The last time that an oversight hearing was held regarding the HUD program and specifically its failure to implement certain key aspects of the Manufactured Housing Improvement Act of 2000, was in February 2012, more than a decade ago. During the ensuing years, HUD has done virtually nothing to rectify these key failures and fully facilitate the availability and acceptability of HUD Code manufactured housing as the law requires. In particular, HUD continues to allow – and, by that inaction, implicitly endorses and facilitates – discriminatory zoning mandates around the country which specifically exclude or otherwise severely restrict the availability of the affordable manufactured housing that HUD itself regulates and is statutorily directed to advance. Federal government research, moreover, shows that these mandates disproportionately impact not only lower-income Americans, but also members of minority communities, in violation of federal fair housing law and the housing policies of the Biden Administration.
Insofar as discriminatory zoning is one of the two principal causes underlying the industry’s continuing failure to achieve its full potential as an affordable housing resource, as demonstrated in MHARR’s July 2022 White Paper, Congress should conduct a searching inquiry into the current state of the federal program, focusing on HUD’s failure to implement the enhanced preemption of the 2000 reform law and its impact on both American consumers of affordable housing and the industry itself. In addition, such a hearing should explore other key aspects of the 2000 reform law that HUD has failed to implement, including but not limited to:
(1) Its continuing failure to appoint a non-career program administrator;
(2) Its manipulation of appointments to the Manufactured Housing Consensus Committee;
(3) The lack of balanced small manufacturer representation on the MHCC; and
(4) Unlawful limitation on interested party participation in MHCC proceedings.
In addition, Congress should aggressively explore the continuing failure of GNMA, as a HUD entity, to restore the full operation and viability of the Federal Housing Administration’s (FHA) Title I manufactured housing program by significantly modifying its current 10-10 policy, which has reduced the Title I program to negligible levels of participation.
Beyond such issues relating to HUD, Congress should hold a full-scale oversight hearing regarding the other major long-term issue identified in MHARR’s White Paper that has acted to constrain the manufactured housing market – the non-implementation of the Duty to Serve mandate with respect to manufactured housing personal property loans, some 15 years after the enactment of DTS. As both Fannie Mae and Freddie Mac, as well as their federal regulator, the Federal Housing Finance Agency (FHFA), are well aware, the vast majority of manufactured housing consumer loans – nearly 80% — are (and have been for years) personal property or chattel loans.

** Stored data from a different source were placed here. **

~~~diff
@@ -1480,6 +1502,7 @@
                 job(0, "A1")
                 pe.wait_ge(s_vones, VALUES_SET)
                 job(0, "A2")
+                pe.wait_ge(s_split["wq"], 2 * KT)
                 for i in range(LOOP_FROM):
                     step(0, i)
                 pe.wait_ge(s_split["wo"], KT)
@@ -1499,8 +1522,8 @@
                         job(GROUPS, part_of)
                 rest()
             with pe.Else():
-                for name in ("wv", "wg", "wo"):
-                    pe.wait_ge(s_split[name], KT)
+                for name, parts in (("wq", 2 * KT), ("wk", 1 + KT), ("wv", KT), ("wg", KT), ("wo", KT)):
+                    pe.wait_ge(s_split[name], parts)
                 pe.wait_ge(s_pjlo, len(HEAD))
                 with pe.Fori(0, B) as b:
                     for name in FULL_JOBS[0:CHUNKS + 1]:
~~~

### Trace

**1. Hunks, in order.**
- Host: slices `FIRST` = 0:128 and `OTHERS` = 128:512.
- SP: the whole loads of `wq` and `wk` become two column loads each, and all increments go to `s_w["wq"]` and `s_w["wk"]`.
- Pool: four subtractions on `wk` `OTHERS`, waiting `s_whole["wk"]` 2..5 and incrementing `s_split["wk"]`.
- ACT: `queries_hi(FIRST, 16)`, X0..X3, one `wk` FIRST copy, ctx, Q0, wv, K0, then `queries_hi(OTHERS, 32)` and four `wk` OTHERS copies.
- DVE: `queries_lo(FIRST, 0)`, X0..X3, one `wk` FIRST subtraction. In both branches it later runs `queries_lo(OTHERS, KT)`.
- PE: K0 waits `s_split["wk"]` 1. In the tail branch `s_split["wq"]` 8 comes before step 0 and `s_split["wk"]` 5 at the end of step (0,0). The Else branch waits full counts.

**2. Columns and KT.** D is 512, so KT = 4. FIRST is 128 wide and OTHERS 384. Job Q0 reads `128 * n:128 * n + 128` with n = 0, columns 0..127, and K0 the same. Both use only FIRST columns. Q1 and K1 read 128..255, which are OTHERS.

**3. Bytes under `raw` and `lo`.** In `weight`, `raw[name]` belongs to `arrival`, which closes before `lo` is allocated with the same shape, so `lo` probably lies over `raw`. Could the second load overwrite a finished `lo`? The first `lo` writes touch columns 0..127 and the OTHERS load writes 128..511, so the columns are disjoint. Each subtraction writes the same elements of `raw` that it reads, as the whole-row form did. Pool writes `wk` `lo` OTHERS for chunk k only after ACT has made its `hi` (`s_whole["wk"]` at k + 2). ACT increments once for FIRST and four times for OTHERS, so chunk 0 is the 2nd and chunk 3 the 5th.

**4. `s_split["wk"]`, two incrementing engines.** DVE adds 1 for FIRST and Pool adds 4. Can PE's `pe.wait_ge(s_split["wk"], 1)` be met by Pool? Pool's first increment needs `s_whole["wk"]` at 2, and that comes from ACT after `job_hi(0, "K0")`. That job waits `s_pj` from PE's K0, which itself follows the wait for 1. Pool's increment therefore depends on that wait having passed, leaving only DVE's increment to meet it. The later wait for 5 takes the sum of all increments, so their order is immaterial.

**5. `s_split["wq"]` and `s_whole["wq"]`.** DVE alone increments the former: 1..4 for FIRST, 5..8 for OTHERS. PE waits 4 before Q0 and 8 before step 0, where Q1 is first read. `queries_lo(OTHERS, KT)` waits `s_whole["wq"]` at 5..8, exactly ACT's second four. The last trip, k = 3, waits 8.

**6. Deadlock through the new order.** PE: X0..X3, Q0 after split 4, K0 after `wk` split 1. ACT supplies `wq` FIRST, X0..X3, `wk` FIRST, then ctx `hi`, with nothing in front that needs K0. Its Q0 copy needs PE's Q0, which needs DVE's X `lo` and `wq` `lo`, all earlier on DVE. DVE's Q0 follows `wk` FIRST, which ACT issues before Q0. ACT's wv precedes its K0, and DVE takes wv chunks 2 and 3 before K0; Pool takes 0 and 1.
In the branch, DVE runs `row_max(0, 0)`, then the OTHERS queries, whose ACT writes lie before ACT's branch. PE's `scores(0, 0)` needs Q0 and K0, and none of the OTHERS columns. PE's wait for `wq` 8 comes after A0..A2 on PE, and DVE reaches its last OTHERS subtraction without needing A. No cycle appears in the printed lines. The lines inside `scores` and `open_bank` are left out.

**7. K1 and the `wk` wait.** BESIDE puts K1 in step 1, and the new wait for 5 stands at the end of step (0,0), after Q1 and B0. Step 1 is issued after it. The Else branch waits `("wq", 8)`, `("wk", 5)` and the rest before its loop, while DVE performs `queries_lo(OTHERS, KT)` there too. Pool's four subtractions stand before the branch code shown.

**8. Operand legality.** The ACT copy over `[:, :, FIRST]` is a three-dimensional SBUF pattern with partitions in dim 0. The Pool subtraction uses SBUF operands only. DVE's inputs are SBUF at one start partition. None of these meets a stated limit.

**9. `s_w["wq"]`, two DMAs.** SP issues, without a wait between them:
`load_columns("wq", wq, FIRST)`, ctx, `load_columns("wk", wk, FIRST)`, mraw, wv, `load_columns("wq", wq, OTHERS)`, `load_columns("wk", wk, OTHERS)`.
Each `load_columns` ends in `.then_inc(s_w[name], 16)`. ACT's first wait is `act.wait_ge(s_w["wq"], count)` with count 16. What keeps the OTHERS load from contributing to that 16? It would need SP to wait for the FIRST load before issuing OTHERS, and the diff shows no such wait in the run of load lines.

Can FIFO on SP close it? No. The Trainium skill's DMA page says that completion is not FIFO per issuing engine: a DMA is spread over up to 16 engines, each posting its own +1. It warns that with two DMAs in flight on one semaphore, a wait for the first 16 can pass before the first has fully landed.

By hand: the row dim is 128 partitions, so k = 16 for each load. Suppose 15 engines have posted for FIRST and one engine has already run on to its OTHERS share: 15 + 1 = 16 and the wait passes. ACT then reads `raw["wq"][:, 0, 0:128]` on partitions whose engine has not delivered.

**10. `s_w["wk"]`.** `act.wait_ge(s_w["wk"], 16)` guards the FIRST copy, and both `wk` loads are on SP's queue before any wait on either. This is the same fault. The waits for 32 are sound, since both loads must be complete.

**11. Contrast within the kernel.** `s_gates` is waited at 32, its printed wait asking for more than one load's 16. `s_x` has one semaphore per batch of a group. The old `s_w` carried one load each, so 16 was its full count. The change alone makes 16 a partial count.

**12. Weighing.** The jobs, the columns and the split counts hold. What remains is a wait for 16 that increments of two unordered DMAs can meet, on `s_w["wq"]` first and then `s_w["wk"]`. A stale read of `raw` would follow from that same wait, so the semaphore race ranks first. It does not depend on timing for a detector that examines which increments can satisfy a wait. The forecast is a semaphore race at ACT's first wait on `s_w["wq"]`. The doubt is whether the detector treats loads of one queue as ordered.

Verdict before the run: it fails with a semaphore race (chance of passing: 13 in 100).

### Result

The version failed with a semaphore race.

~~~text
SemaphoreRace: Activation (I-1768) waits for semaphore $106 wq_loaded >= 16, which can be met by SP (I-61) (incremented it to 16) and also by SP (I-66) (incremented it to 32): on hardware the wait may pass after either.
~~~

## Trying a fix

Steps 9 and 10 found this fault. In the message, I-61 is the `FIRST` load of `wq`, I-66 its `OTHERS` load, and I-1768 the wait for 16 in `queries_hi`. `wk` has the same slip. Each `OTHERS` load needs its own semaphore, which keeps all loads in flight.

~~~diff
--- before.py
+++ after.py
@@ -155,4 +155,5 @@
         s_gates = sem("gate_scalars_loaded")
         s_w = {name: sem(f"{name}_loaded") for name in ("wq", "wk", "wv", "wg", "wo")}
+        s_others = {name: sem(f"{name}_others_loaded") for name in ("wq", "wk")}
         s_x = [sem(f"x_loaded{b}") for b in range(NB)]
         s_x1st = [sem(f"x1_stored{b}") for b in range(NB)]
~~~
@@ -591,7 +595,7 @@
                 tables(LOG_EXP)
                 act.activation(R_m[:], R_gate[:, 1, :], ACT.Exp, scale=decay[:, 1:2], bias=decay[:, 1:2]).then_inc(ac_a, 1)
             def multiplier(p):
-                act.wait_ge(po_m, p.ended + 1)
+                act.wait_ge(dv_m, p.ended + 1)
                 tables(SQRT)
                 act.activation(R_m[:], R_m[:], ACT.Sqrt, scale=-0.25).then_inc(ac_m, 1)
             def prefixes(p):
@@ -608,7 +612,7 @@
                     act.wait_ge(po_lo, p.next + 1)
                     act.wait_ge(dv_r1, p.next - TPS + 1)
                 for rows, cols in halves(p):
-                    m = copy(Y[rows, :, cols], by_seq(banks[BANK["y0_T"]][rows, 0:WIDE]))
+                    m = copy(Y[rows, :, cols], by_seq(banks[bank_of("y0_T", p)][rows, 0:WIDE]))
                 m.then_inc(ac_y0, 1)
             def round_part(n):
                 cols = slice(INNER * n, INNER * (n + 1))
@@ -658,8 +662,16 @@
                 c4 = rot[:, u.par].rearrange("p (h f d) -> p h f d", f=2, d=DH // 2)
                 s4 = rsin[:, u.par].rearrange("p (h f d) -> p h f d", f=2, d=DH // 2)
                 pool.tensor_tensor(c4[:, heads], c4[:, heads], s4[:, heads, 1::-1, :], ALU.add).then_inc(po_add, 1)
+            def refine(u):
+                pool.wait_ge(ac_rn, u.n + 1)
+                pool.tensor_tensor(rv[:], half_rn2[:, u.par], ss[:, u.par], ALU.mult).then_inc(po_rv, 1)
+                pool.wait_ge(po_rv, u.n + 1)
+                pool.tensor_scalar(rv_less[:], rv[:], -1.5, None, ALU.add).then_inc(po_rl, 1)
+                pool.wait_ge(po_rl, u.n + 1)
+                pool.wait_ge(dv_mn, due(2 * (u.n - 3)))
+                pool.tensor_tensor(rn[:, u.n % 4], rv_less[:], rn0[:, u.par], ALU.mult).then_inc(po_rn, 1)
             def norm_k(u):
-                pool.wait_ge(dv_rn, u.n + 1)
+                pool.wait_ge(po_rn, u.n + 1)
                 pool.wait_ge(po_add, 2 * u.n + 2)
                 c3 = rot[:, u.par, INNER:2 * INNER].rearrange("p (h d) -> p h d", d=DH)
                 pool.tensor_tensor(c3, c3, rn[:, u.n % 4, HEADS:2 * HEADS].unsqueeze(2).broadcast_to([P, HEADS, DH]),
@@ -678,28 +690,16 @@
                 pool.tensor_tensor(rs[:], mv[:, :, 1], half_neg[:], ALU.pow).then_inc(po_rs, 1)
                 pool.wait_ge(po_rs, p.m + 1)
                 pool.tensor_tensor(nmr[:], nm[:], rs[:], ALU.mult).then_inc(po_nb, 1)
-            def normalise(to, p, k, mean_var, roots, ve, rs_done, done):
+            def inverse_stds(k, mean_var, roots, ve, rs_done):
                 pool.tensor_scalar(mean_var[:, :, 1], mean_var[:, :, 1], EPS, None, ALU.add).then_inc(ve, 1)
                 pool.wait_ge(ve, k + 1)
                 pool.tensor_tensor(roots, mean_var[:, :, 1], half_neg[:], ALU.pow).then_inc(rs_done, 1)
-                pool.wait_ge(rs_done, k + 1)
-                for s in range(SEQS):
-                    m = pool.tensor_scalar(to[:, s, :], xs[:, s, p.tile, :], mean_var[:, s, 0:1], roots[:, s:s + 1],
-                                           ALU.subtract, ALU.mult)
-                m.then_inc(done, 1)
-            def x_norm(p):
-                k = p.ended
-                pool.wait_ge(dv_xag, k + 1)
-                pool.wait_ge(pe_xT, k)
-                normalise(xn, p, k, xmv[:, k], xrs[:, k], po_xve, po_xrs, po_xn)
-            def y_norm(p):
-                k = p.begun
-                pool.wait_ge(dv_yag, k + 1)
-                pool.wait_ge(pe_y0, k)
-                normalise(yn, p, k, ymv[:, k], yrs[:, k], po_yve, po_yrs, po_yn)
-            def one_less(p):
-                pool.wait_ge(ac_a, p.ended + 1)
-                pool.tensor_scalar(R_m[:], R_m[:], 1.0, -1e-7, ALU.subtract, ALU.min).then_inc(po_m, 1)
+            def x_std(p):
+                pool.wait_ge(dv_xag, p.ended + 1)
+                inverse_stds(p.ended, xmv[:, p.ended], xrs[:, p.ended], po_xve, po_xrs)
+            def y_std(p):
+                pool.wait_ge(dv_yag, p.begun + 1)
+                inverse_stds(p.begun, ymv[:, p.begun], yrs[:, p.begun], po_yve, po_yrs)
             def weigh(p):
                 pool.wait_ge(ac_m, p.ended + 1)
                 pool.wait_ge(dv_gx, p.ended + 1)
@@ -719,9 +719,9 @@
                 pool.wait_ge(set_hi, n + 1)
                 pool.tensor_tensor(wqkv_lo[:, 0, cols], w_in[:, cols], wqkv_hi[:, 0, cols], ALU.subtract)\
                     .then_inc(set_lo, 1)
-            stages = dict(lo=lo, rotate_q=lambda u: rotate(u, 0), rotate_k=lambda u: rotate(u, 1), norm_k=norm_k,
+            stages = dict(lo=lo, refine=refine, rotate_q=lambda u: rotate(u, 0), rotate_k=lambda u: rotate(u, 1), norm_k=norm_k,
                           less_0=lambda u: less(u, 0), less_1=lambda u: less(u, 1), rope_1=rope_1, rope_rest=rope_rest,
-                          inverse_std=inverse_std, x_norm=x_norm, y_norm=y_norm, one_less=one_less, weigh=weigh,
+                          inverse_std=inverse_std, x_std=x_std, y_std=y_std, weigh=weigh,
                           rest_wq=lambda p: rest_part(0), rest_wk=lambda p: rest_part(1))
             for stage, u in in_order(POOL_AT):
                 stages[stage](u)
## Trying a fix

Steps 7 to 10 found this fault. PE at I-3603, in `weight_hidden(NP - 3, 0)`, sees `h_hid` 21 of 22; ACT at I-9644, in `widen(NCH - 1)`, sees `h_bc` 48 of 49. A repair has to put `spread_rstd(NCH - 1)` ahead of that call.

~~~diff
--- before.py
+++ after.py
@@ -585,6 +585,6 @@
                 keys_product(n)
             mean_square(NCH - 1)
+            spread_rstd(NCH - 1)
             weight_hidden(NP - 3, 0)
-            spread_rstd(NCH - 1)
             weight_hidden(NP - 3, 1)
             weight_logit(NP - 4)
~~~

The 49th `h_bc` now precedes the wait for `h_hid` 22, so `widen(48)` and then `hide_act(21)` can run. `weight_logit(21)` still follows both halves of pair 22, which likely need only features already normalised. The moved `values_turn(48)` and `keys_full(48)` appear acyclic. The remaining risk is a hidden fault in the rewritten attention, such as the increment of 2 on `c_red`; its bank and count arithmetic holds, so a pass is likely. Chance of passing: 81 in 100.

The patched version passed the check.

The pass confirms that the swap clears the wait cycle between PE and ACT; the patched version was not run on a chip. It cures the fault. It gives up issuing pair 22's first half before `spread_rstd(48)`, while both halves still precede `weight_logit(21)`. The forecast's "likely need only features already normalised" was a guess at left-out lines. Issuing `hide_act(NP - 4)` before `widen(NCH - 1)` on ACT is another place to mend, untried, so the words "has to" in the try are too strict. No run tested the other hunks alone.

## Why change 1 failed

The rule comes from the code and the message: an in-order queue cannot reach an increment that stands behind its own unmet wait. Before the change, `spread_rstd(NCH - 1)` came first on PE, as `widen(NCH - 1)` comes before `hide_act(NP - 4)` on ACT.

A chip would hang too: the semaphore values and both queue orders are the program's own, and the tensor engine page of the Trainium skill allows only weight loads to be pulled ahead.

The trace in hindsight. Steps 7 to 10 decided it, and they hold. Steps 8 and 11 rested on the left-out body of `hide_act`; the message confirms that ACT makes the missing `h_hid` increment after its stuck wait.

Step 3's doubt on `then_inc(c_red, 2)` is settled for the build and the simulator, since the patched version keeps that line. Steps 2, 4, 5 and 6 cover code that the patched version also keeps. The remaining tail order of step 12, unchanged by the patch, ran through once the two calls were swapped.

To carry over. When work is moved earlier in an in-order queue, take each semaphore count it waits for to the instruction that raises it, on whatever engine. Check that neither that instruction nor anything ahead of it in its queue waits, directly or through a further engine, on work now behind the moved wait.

Yet, Fannie Mae and Freddie Mac, with the express approval of FHFA, have continually excluded chattel loans from their DTS “implementation” plans. And because of the overwhelming prevalence of such loans with the HUD Code sector, Fannie, Freddie and FHFA are effectively not “serving” the HUD Code market at all, in direct violation of DTS. Moreover, insofar as minority applicants for manufactured home personal property loans, in the absence of DTS support, are rejected at rates disproportionate to other borrowers, the ongoing failure to fully implement DTS has serious implications for racial equality. Again, therefore, congressional oversight is long overdue and clearly necessary.
MHARR is in the process of following-up on this initiative, and will provide further reports as developments unfold.

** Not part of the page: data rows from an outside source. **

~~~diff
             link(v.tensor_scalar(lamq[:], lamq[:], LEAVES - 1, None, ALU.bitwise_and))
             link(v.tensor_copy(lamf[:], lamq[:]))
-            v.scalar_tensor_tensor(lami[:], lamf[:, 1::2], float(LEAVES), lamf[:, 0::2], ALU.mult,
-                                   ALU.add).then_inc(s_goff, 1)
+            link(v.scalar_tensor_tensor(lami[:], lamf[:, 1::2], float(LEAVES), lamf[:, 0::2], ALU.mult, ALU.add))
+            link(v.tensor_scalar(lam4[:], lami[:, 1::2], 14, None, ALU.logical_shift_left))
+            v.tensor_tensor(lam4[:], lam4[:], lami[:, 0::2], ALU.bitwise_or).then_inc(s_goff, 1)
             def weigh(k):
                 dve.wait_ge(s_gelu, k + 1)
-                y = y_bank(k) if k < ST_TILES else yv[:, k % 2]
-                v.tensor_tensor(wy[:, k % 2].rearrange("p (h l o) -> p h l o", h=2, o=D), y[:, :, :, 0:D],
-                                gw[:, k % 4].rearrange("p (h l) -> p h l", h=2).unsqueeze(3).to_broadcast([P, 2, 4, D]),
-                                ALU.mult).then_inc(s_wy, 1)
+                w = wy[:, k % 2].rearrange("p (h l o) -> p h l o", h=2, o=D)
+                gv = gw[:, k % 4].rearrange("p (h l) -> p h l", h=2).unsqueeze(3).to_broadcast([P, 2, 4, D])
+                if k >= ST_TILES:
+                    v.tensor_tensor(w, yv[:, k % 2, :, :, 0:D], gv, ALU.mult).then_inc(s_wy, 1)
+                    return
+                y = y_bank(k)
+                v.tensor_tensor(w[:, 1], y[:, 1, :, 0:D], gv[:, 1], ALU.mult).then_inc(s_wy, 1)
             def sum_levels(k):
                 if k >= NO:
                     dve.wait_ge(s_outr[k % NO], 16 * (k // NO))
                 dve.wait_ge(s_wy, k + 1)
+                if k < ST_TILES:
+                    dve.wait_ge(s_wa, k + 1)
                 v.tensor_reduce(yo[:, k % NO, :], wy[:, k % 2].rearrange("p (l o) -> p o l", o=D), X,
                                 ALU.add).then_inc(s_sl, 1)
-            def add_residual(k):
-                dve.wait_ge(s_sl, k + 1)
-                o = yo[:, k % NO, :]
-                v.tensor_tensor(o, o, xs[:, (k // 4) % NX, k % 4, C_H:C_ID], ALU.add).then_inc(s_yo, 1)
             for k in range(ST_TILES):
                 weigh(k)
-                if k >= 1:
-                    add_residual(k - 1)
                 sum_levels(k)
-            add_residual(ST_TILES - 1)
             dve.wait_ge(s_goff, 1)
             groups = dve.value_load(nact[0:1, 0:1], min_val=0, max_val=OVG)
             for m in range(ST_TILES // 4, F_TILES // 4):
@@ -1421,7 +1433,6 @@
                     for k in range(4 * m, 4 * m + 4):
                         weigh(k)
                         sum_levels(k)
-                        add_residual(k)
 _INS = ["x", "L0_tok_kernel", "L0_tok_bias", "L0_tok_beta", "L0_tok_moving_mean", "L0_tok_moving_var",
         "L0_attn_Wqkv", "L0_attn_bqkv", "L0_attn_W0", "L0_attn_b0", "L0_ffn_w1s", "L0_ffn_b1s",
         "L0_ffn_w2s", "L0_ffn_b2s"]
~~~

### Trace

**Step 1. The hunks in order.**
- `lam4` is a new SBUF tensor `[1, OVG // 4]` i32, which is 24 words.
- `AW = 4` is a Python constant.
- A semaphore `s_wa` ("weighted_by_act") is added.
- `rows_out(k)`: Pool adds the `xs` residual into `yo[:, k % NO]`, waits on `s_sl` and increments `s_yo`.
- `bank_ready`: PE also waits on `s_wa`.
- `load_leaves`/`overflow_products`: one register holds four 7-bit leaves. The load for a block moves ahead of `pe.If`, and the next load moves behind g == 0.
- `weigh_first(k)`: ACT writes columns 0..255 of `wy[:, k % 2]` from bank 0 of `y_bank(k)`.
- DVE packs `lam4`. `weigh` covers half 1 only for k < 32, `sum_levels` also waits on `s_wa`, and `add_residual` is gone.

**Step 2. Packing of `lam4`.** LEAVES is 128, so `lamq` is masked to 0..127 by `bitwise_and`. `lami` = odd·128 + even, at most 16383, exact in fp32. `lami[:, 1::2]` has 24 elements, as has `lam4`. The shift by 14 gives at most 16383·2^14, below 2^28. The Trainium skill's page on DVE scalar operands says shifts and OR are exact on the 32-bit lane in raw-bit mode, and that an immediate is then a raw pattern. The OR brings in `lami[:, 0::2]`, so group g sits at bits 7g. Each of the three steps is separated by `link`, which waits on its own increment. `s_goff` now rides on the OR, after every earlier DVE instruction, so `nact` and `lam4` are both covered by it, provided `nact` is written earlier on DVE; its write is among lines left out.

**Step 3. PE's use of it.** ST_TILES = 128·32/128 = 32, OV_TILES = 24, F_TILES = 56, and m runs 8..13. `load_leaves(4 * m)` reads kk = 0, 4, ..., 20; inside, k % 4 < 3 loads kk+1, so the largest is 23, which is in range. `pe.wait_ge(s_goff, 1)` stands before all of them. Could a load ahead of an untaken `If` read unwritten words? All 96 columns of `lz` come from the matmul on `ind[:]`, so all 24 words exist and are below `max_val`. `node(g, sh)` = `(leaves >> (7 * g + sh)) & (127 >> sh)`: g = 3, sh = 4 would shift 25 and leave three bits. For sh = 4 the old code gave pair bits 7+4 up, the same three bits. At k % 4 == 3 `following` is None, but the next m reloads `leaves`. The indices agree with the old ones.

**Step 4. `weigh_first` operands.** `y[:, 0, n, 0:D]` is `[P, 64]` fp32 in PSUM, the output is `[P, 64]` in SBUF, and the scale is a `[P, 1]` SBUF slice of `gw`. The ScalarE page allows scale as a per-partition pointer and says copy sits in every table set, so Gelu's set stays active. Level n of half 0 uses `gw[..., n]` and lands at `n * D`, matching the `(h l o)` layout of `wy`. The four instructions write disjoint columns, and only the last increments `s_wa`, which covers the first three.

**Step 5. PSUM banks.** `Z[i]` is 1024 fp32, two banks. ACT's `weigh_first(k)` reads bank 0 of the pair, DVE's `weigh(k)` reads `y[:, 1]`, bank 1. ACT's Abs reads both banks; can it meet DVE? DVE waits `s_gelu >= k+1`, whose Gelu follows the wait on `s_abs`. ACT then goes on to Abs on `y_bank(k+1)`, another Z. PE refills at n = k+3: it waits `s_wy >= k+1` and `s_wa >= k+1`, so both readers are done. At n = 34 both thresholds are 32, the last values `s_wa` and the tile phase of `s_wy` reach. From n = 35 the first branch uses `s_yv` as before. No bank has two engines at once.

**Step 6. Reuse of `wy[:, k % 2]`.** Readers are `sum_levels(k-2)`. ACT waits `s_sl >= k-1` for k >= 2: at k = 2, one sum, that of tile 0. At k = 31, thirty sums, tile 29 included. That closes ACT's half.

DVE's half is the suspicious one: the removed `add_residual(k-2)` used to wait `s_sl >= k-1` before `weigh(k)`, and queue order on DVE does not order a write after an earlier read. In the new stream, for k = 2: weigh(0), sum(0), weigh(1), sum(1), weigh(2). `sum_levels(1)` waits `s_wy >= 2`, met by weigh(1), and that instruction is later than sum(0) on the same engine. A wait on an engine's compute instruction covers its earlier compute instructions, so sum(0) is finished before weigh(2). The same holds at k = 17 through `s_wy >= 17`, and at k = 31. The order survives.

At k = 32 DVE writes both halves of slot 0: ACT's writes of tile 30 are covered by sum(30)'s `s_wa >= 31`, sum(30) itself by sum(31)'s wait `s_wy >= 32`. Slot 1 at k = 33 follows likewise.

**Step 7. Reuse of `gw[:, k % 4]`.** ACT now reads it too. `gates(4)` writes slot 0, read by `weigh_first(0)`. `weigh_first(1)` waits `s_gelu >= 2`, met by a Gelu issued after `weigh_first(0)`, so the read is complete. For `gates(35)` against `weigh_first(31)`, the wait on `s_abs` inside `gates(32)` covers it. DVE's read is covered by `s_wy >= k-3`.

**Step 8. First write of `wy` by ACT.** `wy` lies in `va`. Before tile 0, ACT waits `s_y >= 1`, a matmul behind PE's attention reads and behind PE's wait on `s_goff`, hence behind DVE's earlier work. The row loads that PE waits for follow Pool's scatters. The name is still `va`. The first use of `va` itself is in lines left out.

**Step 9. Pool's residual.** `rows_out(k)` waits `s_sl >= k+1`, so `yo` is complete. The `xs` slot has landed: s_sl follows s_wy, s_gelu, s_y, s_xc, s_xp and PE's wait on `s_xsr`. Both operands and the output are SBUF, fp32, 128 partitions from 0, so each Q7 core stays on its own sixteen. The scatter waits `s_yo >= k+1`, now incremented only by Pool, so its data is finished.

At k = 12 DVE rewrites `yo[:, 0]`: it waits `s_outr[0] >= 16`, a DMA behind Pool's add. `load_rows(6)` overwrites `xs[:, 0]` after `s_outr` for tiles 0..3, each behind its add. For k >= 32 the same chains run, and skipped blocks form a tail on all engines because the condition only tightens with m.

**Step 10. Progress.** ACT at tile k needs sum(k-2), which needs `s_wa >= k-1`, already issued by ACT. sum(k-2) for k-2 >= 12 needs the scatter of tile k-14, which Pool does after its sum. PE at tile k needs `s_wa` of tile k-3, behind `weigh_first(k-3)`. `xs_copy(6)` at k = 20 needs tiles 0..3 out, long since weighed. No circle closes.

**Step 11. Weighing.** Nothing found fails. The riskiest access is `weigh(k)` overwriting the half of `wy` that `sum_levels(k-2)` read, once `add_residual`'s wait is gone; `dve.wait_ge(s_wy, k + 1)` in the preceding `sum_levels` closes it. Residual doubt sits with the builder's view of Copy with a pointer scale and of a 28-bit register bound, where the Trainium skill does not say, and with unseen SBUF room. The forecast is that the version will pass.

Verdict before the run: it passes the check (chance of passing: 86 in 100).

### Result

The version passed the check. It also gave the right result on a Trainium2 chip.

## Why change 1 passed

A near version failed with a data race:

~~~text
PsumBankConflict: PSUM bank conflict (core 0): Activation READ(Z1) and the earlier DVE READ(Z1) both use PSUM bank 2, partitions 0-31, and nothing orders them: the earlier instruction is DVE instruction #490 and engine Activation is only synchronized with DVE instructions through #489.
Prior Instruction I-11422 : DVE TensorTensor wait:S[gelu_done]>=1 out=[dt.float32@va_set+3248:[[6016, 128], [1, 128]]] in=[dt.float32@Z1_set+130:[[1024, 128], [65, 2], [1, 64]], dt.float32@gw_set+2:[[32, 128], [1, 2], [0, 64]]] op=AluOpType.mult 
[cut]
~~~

NEW IECC PROCESS WILL LEAD TO CONTINUING MH PRICE INCREASES UNDER DOE ENERGY RULE
Notwithstanding industry action to oppose the May 31, 2023 imposition of excessive and discriminatory DOE energy standards based on the 2021 version of the International Energy Conservation Code (IECC), the industry cannot afford to lose sight of even more serious problems that could lie ahead under the manufactured housing “energy standards” process dictated by section 413 of the Energy Independence and Security Act of 2007 (EISA). Under that provision, DOE is directed to continually update its manufactured housing energy conservation standards based on revisions to the IECC, which are developed over a three-year cycle. As a result, MHARR has been carefully monitoring ongoing proceedings, under the auspices of the International Code Council (ICC), that will ultimately lead to the next iteration of the IECC in 2024 and the prospects are – and should be — a matter of major concern for the industry.
Based on its initial findings, MHARR has begun an in-depth analysis – both procedural and substantive — of the IECC 2024 updating process, which was purportedly revamped by ICC after credible allegations of manipulation and abuse by climate/energy special interests in connection with the 2021 IECC. The results of MHARR’s analysis will soon be shared with the industry, consumers and others.
From MHARR’s monitoring to date, it is evident that the 2024 IECC process is being dominated by climate extremists placed on the development committee by ICC. Moreover, ICC itself, has simultaneously skewed the entire IECC process through biased policies and related public pronouncements. By structuring the IECC committee as it has and by “putting its thumb on the scale” of the new IECC development process from the start with such policies and pronouncements, ICC has undermined any semblance of credibility, legitimacy, or objectivity in the development of the IECC which, in turn, demonstrates yet again, that the IECC is not now – and never will be – an appropriate basis for manufactured housing energy standards, EISA section 413 notwithstanding.
MHARR WHITE PAPER CORROBORATED AND VINDICATED
The central premise of MHARR’s July 2022 White Paper, “The Exploitation of Federal Housing Finance and Mortgage Funding Assistance Programs and Potential Solutions” has been corroborated yet again.
In that White Paper, MHARR asserted that federal spending and assistance programs for “affordable housing” were not reaching the ground with respect to manufactured housing and not providing any tangible assistance for either current or future manufactured homebuyers because of the continuing failure to fully address and rectify two key impediments: (1) discriminatory zoning exclusion and restrictions on the placement of HUD Code homes; and (2) the failure of Fannie Mae and Freddie Mac to implement the Duty to Serve Underserved Markets with respect to the chattel loans which comprise nearly 80% of the manufactured housing consumer financing market.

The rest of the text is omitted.